A divided U.S. Supreme Court on Wednesday declined to let President Donald Trump’s
administration withhold payment to foreign aid organizations for work
they already performed for the government as the Republican president
moves to pull the plug on American humanitarian projects around the
world.
Handing a setback to Trump, the court in a 5-4 decision
upheld Washington-based U.S. District Judge Amir Ali’s order that had
called on the administration to promptly release funding to contractors
and recipients of grants from the U.S. Agency for International
Development and the State Department for their past work.
Conservative Justices Samuel Alito, Clarence Thomas, Neil Gorsuch and Brett Kavanaugh dissented from the decision.
The
order by Ali, who is presiding over an ongoing legal challenge to
Trump’s policy, had originally given the administration until February
26 to disburse the funding, which it has said totaled nearly $2 billion
that could take weeks to pay in full.
Chief Justice John Roberts
paused that order hours before the midnight deadline to give the Supreme
Court additional time to consider the administration’s more formal
request to block Ali’s ruling.
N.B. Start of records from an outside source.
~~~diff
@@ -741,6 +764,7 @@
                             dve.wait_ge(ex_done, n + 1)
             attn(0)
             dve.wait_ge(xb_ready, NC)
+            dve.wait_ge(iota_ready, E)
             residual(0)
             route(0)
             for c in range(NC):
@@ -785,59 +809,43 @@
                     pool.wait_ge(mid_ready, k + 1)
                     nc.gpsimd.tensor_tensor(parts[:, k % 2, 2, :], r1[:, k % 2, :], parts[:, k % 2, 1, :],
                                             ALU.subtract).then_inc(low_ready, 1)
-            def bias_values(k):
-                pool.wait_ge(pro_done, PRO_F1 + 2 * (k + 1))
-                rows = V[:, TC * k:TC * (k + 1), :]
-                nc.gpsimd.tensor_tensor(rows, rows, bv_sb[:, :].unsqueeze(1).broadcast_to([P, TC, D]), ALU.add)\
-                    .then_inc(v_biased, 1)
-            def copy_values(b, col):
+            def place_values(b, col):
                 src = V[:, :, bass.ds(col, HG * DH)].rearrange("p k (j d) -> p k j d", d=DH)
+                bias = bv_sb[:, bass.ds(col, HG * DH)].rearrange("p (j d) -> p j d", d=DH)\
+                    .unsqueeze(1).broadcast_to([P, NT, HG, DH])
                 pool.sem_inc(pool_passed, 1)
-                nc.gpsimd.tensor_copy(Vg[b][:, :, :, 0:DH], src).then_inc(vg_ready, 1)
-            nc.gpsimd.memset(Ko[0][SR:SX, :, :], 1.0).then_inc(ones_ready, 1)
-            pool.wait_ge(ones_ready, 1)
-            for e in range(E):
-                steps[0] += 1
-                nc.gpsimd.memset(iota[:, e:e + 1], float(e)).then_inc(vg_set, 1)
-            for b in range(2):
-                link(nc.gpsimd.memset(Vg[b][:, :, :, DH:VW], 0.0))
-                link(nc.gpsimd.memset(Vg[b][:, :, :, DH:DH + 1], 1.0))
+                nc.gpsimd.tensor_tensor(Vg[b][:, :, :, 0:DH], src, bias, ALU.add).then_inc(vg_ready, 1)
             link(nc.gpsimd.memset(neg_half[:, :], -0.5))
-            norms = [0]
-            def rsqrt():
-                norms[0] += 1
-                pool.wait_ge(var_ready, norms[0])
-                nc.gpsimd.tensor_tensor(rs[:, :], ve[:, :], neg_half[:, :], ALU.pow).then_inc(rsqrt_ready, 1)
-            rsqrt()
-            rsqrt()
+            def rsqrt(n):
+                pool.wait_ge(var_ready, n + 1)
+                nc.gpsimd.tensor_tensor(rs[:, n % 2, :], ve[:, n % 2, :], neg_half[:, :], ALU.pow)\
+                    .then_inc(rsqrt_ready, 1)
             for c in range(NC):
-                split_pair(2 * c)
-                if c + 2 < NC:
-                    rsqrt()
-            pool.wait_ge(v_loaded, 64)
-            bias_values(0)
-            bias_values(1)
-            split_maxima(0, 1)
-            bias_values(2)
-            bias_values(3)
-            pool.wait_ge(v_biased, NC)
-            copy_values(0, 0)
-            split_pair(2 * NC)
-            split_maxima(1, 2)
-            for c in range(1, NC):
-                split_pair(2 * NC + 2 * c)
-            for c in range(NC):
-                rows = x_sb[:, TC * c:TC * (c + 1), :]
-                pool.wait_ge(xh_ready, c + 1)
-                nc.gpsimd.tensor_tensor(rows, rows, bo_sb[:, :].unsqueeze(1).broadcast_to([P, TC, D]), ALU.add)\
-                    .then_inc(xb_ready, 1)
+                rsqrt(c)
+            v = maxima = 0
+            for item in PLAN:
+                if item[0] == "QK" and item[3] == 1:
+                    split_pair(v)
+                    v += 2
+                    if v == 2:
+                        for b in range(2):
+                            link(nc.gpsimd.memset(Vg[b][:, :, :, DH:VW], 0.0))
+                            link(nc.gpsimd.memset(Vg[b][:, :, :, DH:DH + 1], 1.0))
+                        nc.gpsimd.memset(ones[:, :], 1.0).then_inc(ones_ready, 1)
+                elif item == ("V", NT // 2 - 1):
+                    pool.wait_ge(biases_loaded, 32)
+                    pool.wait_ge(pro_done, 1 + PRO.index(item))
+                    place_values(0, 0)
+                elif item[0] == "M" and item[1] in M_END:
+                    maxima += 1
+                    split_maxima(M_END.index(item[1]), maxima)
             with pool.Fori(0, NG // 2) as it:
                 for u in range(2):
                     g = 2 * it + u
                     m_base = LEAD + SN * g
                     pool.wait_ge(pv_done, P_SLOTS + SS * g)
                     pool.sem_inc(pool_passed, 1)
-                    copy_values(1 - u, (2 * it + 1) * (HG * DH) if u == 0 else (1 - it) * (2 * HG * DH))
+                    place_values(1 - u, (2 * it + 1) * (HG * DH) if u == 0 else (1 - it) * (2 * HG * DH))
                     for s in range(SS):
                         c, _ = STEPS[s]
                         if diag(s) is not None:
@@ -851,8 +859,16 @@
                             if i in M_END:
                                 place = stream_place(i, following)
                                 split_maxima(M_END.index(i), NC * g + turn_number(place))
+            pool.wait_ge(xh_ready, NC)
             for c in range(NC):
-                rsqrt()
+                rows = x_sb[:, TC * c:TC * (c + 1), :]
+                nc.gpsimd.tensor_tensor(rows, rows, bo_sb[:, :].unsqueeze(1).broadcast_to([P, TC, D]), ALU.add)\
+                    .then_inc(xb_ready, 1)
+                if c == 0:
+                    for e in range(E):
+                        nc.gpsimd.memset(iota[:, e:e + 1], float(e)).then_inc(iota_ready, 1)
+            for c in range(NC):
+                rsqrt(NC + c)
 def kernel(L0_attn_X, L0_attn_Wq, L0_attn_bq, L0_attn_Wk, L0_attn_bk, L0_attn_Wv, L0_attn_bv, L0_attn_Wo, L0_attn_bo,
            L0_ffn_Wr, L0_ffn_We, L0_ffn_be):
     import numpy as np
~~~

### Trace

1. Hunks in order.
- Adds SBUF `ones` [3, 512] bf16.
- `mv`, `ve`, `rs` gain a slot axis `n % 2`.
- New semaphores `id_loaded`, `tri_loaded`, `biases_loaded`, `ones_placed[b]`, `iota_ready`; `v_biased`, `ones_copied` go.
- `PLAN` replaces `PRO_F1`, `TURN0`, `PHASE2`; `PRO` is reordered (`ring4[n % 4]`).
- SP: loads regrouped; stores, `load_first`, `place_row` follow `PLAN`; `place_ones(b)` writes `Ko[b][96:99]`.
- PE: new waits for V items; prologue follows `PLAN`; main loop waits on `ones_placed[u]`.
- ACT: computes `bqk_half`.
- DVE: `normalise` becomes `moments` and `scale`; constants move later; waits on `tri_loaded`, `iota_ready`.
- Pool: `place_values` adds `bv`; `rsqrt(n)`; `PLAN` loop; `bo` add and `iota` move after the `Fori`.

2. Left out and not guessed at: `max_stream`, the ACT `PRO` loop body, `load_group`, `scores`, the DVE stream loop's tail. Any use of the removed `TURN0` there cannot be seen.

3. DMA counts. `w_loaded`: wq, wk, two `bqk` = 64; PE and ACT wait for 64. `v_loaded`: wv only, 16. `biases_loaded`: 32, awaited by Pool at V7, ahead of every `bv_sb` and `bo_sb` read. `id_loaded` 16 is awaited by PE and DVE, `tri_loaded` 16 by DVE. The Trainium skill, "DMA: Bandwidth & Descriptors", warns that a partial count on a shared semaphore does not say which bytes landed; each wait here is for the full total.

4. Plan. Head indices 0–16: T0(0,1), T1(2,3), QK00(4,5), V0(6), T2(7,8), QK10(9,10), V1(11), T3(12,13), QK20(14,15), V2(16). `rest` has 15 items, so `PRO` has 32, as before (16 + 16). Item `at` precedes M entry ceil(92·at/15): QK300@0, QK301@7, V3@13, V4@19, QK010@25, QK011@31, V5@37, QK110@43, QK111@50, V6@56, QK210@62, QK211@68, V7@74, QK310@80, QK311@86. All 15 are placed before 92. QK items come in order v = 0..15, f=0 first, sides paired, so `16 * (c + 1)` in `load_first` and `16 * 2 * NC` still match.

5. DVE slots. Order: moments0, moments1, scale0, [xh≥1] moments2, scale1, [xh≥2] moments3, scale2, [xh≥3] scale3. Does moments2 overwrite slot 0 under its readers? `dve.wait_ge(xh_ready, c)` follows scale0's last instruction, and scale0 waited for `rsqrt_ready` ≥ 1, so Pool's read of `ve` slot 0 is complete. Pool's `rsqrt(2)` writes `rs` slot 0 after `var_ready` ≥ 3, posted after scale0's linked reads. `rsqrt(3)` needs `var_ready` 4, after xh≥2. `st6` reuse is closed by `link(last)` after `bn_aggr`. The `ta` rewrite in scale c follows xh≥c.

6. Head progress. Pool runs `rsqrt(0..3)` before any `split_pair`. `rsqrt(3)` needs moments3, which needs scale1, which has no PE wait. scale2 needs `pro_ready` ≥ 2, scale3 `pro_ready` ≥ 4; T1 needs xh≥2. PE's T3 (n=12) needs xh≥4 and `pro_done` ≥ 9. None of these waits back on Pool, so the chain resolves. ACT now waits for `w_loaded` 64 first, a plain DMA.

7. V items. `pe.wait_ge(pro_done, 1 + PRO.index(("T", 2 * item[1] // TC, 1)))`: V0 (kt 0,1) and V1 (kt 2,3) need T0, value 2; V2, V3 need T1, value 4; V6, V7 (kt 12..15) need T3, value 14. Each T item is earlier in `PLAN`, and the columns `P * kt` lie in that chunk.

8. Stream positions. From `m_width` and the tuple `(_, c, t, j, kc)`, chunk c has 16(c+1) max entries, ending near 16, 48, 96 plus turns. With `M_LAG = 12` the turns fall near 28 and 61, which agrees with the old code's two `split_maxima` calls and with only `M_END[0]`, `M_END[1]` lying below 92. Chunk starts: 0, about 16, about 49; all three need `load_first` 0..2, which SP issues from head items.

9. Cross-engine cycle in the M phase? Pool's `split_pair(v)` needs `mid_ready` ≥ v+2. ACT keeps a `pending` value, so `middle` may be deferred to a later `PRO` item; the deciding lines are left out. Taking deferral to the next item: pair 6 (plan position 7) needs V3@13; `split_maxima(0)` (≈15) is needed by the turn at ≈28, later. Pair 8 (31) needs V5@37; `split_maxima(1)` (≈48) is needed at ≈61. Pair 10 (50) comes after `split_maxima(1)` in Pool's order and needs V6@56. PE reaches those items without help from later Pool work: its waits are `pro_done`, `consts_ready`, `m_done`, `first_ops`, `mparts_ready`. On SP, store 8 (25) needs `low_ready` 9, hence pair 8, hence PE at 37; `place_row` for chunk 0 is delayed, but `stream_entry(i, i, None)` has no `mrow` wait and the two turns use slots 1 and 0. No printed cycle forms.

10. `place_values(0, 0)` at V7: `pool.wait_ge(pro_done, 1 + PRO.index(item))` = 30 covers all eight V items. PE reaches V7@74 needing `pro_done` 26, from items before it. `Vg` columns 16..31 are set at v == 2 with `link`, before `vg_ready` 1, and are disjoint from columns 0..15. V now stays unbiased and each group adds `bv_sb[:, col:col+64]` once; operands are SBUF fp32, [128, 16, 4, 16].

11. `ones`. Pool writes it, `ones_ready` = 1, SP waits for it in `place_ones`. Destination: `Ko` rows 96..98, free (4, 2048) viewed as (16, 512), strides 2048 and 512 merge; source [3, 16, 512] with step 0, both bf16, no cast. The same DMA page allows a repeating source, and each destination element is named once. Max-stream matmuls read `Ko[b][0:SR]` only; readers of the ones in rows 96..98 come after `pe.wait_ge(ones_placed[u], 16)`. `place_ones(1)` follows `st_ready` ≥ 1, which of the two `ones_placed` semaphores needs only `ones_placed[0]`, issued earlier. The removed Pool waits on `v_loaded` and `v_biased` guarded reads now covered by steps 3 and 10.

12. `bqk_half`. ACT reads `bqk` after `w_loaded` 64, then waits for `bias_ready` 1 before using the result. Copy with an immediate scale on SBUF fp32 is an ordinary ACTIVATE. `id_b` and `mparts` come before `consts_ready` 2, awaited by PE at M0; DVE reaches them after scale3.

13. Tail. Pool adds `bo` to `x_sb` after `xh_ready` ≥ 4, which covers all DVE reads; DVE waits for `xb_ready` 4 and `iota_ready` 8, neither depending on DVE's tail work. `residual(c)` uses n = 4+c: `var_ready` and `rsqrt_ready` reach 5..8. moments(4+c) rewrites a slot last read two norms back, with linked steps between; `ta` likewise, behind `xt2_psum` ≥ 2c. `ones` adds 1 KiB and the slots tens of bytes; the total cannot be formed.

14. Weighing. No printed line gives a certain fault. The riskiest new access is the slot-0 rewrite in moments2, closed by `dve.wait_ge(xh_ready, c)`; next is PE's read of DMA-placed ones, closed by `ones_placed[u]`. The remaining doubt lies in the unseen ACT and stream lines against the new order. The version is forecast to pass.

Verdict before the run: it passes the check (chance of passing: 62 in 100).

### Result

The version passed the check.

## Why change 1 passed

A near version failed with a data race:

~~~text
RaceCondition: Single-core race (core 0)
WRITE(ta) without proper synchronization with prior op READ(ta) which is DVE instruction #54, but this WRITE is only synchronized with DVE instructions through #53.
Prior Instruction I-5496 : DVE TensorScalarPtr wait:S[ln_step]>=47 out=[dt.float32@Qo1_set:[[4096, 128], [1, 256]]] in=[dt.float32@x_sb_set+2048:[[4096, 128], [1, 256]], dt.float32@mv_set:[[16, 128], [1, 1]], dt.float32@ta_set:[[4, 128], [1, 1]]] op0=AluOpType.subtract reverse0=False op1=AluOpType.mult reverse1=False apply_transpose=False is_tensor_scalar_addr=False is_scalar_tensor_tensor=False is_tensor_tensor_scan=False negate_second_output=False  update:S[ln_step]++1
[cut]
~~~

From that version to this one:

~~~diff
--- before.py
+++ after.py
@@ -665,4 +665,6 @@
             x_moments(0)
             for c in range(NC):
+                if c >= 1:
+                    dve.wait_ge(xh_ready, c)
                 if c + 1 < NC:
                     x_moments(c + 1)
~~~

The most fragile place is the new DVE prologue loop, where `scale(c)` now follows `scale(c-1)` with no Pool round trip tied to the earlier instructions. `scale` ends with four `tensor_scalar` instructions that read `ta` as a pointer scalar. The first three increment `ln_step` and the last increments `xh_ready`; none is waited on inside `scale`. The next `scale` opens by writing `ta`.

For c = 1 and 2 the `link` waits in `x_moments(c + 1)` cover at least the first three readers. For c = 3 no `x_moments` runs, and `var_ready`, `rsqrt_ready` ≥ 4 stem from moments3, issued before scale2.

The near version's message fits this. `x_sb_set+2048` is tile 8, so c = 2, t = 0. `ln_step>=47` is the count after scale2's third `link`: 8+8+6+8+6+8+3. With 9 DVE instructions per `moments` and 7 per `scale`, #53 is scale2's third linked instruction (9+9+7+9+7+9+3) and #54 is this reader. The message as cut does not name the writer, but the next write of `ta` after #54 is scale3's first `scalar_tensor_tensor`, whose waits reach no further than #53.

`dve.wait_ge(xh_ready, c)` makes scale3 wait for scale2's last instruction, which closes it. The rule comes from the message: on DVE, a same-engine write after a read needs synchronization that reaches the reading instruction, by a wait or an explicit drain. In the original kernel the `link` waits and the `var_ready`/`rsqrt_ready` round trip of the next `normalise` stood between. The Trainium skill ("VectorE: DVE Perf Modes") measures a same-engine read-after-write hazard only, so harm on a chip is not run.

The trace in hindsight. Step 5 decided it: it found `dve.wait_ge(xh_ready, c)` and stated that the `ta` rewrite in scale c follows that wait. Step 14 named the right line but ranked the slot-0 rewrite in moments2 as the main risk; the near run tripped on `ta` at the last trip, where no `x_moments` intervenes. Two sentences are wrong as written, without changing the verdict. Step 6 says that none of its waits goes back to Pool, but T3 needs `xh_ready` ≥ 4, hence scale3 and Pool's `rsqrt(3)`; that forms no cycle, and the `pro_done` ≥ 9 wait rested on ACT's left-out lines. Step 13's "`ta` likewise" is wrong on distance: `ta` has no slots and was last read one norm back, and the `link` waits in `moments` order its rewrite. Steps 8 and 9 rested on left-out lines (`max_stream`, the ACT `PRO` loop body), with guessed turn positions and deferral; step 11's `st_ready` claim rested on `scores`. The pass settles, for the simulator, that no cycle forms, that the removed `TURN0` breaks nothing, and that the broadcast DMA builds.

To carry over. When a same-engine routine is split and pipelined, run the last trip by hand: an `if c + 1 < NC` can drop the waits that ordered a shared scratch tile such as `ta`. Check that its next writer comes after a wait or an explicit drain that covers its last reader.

The Supreme Court’s 6-3 conservative
majority includes three justices Trump appointed during his first
presidential term. ...
The Trump administration had kept the disputed payments largely
frozen despite a temporary restraining order from Ali that they be
released, and multiple subsequent orders that the administration comply.
Ali’s February 25 enforcement order at issue before the Supreme Court
applied to payment for work done by foreign aid groups before February
13, when the judge issued his temporary restraining order. ...
More.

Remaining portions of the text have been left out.